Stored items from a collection
┌──

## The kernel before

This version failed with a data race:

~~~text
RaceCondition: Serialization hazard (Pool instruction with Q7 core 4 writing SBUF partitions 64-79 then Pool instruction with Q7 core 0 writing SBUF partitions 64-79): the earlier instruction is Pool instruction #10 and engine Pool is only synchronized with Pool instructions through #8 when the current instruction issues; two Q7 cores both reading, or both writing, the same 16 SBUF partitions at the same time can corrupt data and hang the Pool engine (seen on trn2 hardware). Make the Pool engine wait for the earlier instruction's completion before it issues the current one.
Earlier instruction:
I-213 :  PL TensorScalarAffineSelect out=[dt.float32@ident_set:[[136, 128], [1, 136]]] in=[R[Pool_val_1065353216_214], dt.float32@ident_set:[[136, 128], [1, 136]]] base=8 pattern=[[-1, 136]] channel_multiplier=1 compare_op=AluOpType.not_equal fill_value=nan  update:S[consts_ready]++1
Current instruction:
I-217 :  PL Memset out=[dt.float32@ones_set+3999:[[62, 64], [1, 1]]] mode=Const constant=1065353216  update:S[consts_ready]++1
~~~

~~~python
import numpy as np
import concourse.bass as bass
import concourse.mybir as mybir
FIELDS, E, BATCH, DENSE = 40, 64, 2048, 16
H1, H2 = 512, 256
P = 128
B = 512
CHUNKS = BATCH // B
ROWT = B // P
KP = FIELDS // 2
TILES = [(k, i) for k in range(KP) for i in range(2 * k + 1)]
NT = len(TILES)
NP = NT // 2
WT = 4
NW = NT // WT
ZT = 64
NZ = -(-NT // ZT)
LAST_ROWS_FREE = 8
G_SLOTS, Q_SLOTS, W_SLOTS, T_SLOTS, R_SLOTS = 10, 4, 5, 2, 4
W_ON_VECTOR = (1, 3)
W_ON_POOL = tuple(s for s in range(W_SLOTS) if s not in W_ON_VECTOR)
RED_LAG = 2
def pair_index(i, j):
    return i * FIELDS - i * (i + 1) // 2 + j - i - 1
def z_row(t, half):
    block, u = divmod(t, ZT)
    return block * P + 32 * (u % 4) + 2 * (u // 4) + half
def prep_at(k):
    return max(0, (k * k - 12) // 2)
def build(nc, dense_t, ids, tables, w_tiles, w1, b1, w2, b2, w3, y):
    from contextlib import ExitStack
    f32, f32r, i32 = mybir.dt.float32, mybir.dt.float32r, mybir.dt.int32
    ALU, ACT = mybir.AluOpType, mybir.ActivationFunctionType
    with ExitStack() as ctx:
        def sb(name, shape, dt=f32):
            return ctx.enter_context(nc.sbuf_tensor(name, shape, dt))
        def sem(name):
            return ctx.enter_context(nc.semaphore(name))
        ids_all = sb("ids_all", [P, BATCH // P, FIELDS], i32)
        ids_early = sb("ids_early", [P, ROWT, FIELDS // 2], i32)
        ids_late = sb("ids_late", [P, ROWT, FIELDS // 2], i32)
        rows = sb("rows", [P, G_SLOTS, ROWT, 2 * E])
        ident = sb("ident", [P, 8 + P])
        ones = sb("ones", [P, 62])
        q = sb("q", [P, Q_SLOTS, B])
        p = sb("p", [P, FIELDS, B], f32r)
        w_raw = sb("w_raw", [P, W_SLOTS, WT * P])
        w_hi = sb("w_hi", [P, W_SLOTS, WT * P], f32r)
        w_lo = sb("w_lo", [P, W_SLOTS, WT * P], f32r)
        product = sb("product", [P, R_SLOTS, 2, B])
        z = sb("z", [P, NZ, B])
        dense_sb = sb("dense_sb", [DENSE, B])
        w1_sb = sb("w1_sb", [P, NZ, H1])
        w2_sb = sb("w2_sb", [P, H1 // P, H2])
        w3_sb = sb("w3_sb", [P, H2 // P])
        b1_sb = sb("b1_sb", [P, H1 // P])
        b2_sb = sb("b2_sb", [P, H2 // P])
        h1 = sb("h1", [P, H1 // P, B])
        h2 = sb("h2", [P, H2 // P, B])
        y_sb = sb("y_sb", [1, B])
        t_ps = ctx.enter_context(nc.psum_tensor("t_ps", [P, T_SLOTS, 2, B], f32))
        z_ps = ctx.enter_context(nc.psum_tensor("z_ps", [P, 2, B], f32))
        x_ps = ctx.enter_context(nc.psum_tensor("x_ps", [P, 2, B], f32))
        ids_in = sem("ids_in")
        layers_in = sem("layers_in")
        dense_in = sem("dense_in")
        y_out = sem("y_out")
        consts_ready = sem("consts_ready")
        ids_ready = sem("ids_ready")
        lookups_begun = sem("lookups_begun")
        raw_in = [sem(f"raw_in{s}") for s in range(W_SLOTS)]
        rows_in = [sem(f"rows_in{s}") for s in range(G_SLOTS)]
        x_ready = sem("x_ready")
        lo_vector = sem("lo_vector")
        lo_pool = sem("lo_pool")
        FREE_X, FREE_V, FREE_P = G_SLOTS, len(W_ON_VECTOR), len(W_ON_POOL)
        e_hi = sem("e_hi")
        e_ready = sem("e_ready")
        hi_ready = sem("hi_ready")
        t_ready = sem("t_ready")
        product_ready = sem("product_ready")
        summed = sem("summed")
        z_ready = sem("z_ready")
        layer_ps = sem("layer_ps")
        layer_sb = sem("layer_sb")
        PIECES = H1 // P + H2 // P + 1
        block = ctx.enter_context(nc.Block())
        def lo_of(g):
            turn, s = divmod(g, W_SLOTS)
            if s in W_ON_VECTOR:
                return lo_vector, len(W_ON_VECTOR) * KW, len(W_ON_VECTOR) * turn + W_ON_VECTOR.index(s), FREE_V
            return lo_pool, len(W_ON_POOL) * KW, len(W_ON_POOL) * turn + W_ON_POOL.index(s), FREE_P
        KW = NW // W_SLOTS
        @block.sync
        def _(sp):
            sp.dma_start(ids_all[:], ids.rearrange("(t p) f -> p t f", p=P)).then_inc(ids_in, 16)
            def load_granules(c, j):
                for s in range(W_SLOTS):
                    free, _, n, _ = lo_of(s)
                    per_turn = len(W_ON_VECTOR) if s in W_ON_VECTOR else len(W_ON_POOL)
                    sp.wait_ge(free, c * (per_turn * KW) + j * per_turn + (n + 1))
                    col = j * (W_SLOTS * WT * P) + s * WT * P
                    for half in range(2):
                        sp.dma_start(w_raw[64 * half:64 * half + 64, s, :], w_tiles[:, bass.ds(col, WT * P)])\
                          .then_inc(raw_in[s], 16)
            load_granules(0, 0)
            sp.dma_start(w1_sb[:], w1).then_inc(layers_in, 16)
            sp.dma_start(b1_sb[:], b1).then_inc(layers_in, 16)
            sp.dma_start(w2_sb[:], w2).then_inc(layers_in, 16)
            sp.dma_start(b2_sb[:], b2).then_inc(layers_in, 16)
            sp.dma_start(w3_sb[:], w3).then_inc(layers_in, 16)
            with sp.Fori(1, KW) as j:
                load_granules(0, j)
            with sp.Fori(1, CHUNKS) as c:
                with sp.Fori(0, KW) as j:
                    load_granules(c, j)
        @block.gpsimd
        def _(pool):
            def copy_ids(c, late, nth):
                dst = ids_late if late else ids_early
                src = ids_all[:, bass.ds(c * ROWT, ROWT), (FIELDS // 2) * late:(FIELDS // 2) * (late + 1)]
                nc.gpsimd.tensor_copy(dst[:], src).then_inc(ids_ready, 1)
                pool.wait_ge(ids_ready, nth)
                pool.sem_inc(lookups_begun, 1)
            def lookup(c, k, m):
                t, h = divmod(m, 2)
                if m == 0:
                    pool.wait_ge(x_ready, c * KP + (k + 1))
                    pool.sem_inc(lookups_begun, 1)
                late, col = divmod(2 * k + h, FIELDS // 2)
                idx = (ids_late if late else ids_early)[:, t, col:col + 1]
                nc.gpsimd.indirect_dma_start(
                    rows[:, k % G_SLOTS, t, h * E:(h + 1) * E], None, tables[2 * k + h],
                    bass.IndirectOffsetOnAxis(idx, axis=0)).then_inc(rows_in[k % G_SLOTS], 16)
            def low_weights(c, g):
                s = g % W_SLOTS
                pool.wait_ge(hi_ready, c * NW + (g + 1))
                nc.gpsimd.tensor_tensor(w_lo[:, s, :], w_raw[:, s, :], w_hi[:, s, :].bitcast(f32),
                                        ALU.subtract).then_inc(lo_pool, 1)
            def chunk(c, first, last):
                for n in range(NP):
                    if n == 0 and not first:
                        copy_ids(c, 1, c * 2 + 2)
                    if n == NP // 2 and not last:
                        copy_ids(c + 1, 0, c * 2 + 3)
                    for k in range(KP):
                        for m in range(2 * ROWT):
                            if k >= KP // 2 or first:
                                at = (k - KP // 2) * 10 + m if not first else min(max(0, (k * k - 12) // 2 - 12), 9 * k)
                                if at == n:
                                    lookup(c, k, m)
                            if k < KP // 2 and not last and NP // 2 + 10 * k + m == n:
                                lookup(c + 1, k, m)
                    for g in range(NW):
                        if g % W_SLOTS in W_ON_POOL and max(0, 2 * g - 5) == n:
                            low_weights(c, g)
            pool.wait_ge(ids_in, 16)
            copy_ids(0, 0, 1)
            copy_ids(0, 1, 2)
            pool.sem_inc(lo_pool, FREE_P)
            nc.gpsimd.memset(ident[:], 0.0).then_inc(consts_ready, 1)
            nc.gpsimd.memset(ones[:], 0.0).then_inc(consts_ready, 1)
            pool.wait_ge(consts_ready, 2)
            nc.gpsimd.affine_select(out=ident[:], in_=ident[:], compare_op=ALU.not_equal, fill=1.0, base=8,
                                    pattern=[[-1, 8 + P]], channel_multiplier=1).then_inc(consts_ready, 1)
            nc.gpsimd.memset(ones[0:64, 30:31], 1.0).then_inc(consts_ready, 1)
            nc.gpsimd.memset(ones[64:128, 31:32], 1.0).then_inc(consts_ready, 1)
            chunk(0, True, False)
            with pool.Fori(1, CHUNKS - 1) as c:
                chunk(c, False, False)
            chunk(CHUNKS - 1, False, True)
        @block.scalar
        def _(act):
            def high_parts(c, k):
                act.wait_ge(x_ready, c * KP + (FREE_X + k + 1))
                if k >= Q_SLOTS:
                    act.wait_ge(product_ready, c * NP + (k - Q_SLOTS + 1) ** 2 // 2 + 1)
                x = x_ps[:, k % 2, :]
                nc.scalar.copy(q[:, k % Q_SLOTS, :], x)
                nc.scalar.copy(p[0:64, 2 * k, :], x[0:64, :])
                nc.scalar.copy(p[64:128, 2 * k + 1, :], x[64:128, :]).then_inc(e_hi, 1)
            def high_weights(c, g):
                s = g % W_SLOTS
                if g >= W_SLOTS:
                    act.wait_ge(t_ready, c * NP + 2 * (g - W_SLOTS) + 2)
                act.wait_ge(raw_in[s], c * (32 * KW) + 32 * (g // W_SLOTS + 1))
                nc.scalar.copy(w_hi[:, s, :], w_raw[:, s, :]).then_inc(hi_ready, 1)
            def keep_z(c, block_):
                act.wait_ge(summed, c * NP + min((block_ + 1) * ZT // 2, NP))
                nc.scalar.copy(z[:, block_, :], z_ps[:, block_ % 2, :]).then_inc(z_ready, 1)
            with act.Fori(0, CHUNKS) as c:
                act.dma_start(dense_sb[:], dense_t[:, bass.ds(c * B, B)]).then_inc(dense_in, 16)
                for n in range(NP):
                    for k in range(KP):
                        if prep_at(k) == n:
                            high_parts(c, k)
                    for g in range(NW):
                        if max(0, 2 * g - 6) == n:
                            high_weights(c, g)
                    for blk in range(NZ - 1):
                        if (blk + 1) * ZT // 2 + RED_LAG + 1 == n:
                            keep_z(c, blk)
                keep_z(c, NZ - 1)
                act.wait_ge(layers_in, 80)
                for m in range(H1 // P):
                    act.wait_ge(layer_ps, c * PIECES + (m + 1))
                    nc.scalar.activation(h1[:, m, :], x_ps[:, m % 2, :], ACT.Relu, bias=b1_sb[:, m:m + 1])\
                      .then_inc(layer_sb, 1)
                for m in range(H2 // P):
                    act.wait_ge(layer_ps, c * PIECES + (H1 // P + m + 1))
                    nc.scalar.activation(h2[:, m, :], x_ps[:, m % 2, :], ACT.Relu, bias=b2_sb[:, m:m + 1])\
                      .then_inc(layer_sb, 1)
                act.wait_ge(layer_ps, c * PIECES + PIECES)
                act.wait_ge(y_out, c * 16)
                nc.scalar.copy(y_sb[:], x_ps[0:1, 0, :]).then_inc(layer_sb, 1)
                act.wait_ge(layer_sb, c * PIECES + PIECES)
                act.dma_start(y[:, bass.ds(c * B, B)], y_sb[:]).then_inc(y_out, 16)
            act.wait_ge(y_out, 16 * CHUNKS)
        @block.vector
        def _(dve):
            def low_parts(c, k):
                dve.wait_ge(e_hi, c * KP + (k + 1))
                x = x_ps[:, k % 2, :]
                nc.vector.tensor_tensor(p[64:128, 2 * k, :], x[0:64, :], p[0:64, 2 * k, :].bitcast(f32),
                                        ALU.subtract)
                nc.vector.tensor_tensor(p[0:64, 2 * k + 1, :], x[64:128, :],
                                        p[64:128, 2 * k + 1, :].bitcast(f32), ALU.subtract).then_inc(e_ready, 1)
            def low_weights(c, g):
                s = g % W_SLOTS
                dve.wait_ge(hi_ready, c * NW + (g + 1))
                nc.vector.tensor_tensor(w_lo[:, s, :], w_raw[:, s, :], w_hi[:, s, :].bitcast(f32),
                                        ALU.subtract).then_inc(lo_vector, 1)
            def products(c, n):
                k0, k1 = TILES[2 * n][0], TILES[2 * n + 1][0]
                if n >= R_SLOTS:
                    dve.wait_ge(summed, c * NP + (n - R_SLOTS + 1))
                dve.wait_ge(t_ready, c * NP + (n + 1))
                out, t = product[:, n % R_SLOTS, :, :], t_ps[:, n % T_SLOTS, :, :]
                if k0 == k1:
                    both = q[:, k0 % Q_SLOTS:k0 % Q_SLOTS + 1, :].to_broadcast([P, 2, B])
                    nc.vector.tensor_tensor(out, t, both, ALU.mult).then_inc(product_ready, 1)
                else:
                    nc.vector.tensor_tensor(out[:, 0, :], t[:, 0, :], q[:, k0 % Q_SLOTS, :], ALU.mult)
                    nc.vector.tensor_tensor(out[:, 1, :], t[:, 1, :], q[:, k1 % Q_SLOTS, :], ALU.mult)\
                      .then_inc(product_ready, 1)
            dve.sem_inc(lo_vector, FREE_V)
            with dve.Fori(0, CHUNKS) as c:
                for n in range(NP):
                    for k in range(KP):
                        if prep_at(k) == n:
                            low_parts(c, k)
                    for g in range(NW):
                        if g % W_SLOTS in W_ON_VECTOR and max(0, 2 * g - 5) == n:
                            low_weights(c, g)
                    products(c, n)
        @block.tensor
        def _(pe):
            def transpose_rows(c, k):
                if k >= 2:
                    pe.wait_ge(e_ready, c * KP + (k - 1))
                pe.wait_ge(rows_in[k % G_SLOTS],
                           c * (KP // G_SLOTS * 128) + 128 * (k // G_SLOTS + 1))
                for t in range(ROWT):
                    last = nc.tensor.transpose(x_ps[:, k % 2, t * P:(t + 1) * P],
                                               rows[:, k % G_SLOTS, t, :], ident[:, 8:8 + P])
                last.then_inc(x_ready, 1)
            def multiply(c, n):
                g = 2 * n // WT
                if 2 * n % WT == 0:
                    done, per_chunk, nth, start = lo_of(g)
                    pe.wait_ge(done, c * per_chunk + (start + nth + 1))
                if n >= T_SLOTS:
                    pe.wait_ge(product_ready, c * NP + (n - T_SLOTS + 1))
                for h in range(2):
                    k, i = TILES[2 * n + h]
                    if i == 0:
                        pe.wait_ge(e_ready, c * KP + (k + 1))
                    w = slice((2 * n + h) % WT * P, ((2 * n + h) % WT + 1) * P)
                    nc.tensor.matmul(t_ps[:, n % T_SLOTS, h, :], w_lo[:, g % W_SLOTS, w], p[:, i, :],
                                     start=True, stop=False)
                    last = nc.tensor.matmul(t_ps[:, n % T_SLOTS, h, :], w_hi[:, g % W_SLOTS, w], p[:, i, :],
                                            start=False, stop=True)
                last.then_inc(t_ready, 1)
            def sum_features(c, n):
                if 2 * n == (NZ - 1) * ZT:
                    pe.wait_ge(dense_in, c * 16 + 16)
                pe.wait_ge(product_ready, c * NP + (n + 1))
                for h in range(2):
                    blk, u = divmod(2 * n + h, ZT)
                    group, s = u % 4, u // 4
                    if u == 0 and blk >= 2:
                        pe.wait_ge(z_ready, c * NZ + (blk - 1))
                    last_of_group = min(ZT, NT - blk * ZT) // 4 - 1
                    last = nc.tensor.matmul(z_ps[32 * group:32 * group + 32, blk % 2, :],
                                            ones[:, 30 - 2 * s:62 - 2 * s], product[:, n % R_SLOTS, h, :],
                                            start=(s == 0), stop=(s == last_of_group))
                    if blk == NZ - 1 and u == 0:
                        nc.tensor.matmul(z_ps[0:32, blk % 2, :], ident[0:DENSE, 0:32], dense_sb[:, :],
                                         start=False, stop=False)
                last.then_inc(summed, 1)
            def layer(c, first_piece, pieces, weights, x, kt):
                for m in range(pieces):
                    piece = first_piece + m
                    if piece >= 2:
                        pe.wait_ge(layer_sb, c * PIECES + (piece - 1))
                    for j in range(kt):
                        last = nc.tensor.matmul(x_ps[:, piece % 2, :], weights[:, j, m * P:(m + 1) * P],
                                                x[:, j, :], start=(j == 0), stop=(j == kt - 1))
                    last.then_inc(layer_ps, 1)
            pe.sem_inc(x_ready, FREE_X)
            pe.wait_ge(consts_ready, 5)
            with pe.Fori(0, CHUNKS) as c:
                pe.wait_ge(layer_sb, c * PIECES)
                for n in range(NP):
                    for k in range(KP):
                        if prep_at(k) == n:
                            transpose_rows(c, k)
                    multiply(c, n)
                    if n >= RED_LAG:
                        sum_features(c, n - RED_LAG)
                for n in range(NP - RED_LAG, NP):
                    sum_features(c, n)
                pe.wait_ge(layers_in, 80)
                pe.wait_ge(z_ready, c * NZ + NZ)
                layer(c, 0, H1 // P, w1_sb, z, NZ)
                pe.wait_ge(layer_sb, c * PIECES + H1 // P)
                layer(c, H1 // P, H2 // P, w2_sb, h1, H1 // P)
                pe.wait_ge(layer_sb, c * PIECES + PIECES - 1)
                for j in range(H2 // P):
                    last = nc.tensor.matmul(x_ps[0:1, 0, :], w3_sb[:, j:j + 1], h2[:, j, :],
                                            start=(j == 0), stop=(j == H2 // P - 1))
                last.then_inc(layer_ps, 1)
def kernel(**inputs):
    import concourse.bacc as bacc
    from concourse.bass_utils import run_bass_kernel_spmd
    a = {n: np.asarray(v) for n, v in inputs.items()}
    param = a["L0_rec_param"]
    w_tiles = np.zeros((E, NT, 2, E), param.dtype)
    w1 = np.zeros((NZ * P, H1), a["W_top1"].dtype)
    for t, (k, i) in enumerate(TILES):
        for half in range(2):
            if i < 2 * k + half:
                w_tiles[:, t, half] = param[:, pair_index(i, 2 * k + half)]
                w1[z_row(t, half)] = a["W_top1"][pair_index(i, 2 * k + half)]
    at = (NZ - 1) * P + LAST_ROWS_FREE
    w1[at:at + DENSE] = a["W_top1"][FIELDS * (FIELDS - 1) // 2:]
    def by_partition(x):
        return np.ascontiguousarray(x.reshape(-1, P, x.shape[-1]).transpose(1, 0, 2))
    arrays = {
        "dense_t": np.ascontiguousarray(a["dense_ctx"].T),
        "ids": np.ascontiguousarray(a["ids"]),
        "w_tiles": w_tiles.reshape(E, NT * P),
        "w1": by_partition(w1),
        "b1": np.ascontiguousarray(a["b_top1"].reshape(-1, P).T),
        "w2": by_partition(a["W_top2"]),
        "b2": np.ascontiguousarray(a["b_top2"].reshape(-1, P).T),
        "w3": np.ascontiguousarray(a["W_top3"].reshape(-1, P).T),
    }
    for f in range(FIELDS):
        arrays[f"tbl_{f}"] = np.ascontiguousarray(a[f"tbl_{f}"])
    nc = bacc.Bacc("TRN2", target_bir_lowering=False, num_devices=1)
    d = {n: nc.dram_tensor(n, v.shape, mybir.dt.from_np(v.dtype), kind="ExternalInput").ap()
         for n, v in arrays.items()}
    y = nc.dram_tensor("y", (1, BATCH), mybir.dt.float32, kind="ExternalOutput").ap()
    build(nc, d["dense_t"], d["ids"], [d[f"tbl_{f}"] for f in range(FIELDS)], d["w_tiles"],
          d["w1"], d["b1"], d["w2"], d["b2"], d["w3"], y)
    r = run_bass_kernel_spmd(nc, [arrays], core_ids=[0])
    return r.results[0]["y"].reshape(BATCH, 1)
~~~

└──

• _Instructions to follow_
Only the lines that hold the word "ExitStack" are wanted; each should be pulled from the records.

• _Response below_
    from contextlib import ExitStack
    with ExitStack() as ctx:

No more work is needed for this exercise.